1. Begriff: Behandlung einer Krankheit oder Unfallverletzung. Die H. kann ambulant oder stationär erfolgen. Zur ambulanten H. zählen bspw. ambulante ärztliche Beratungen, Untersuchungen, Röntgendiagnosen und Strahlentherapien, außerdem Arzneien, Verbandsmittel, Heilmittel und Hilfsmittel. Bei stationärer Krankenhausbehandlung gehören die Unterbringung und Verpflegung, die Behandlung sowie die Krankenpflege dazu. Zur H. im Bereich der Zähne gehören insbesondere die zahnmedizinischen Leistungen und Zahnersatz.

2. H. in der
gesetzlichen Krankenversicherung (GKV): Gem. § 27 SGB V haben die Versicherten Anspruch auf Krankenbehandlung und H., wenn sie notwendig ist, um eine Krankheit zu erkennen, zu heilen, ihre Verschlimmerung zu verhüten oder Krankheitsbeschwerden zu lindern.
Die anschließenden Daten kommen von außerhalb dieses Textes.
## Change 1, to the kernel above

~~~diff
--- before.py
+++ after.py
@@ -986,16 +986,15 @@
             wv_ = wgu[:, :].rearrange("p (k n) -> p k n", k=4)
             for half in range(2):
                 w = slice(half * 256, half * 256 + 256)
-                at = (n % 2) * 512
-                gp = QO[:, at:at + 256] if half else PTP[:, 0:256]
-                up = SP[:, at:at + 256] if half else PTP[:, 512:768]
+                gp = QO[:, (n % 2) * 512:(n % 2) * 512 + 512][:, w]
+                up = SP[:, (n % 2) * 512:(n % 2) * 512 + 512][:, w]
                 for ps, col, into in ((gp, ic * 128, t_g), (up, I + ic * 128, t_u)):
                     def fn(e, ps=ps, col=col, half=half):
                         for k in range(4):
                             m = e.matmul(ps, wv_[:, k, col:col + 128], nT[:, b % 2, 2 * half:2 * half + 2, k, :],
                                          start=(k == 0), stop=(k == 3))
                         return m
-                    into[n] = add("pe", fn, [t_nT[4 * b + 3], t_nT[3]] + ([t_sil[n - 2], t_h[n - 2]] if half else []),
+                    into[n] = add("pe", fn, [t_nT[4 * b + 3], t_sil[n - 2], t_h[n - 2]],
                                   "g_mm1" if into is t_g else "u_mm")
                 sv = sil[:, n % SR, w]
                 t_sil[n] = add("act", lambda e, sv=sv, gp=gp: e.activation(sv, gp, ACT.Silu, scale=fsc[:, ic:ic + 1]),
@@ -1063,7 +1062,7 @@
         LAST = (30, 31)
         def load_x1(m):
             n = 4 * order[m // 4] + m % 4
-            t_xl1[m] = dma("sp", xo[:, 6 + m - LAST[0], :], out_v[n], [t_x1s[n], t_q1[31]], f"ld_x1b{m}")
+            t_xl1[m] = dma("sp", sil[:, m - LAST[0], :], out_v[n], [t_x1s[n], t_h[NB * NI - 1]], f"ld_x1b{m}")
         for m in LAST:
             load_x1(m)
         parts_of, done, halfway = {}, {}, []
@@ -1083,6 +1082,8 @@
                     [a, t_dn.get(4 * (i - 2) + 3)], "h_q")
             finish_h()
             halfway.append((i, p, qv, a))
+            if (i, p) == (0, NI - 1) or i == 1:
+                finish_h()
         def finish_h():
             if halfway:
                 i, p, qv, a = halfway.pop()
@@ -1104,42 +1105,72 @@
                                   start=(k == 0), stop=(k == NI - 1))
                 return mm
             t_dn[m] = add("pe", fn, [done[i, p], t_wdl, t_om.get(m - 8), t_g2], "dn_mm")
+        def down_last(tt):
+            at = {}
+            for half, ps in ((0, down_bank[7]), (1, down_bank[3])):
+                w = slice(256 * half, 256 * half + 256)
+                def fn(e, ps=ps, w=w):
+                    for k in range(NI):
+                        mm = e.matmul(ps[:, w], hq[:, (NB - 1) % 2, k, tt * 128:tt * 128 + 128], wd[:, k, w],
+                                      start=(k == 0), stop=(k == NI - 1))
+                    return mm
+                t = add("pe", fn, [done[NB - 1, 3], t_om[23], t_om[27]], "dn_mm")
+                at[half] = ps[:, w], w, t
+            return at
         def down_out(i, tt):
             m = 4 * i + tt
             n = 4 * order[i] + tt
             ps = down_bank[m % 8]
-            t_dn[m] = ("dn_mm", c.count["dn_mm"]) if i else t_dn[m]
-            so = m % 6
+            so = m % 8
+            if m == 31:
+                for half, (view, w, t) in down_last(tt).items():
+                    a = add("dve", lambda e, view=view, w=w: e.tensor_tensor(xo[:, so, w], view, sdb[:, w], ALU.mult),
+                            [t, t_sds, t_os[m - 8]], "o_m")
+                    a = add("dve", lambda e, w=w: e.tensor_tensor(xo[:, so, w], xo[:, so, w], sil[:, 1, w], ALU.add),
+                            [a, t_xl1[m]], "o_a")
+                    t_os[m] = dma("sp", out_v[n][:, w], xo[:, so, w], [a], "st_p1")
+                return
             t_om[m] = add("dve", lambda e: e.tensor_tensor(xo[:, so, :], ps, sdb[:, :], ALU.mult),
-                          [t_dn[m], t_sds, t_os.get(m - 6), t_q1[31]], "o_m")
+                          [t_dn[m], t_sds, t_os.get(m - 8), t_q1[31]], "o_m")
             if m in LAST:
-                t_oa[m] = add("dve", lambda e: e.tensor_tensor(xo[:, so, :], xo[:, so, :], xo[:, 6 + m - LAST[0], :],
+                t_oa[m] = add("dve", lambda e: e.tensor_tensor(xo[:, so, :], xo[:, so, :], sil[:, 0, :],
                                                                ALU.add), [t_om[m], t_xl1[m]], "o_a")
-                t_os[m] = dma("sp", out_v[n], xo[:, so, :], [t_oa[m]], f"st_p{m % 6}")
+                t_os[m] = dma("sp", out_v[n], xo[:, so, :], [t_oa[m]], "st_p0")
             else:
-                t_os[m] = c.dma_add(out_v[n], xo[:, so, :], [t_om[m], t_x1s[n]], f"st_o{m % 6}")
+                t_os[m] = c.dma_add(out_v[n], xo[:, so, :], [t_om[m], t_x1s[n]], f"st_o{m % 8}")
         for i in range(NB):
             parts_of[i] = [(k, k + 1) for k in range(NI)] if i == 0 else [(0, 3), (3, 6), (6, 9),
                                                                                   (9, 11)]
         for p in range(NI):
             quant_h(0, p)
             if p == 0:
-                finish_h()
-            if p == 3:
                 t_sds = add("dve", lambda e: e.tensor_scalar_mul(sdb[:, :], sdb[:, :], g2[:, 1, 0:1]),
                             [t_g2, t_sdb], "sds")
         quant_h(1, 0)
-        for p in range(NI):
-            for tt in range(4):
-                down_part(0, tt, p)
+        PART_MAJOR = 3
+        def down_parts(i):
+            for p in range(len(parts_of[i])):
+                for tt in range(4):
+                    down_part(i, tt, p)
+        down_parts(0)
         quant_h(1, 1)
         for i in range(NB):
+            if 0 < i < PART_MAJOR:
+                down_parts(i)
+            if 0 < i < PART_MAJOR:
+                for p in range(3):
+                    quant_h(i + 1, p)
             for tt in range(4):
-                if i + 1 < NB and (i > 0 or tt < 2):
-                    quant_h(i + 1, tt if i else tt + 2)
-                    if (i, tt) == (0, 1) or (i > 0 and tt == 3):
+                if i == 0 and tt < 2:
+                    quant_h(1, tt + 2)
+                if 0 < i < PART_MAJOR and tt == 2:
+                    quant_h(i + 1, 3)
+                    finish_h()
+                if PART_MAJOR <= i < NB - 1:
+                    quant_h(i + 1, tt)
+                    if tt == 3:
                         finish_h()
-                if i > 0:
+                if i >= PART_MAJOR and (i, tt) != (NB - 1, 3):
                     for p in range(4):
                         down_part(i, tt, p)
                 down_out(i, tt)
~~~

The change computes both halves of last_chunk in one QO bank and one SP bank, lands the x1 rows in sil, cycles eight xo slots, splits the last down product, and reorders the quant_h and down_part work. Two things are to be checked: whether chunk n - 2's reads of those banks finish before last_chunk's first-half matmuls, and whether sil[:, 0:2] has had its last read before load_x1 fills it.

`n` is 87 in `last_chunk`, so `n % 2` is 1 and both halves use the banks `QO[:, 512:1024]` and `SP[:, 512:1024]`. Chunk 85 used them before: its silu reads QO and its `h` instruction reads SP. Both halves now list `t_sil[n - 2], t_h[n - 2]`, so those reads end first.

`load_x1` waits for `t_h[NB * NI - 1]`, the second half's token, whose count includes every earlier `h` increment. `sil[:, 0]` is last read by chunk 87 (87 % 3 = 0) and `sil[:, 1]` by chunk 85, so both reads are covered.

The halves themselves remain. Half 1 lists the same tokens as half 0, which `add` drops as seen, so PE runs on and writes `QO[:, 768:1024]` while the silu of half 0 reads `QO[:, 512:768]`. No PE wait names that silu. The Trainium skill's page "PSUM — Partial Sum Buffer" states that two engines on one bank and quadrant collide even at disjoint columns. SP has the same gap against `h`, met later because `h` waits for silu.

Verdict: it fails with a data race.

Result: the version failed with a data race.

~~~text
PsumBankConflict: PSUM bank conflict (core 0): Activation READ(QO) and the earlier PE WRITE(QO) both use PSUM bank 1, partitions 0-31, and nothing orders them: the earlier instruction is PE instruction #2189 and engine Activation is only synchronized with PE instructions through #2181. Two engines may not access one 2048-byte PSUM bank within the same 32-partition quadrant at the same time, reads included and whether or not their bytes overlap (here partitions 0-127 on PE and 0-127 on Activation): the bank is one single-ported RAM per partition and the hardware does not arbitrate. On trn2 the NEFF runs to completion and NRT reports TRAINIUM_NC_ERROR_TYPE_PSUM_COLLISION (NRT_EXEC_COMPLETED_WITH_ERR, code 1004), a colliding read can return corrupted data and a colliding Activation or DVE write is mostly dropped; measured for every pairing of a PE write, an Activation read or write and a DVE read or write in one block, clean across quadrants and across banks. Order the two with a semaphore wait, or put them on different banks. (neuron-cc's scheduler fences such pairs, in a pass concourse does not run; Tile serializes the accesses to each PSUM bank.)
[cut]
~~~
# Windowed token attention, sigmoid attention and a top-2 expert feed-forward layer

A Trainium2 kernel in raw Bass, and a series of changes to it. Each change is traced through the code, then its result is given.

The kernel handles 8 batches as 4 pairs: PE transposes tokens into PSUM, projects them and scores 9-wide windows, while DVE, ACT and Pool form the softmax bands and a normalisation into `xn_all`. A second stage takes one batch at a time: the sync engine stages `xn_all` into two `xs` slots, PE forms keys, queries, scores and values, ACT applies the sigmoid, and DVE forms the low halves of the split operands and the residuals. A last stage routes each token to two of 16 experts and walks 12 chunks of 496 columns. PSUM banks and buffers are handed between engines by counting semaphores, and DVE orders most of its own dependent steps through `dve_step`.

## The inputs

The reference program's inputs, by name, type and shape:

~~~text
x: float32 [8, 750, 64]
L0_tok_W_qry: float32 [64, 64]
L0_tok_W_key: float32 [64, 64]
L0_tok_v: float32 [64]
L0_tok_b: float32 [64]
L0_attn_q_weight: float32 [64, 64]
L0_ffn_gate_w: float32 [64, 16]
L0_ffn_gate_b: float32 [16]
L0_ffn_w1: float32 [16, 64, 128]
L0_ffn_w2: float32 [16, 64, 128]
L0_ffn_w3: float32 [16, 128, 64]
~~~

Zu den Leistungen einer H. gehört u.a. die ärztliche und zahnärztliche Behandlung (§ 28 SGB V), die kieferorthopädische Behandlung (§ 29 SGB V) sowie die künstliche Befruchtung (§ 27a SGB V).

3. H. in der
privaten Krankenversicherung (PKV): Nach § 1 der Musterbedingungen 2008 für die Krankheitskosten- und Krankenhaustagegeldversicherung (MB/KK 2008) erbringt der Versicherer dem Versicherten im Versicherungsfall a) in der Krankheitskostenversicherung Ersatz von Aufwendungen für H. und

b) in der Krankenhaustagegeldversicherung bei stationärer H. ein Krankenhaustagegeld. Der Versicherungsfall ist die medizinisch notwendige H. einer versicherten Person wegen Krankheit oder Unfallfolgen. Der Versicherungsfall beginnt mit der H.; er endet, wenn nach medizinischem Befund Behandlungsbedürftigkeit nicht mehr besteht.